> WHAT NEEDS TO BE DONE
Check every line of the entries that follow, and copy the ones containing "reference".

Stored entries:
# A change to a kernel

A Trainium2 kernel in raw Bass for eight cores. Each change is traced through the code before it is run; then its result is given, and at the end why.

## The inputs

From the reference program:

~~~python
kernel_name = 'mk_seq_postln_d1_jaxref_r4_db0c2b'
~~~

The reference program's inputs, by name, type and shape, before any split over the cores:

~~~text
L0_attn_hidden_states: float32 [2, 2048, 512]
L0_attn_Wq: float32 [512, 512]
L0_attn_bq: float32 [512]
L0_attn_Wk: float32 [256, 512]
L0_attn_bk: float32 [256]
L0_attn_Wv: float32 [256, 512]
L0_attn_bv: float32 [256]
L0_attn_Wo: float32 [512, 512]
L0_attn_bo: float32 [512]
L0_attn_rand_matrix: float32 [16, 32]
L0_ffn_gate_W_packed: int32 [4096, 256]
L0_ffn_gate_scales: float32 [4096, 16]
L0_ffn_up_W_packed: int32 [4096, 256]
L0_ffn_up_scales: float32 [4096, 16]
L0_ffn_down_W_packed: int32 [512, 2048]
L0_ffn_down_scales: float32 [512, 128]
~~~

> ANSWER BOX
From the reference program:
The reference program's inputs, by name, type and shape, before any split over the cores:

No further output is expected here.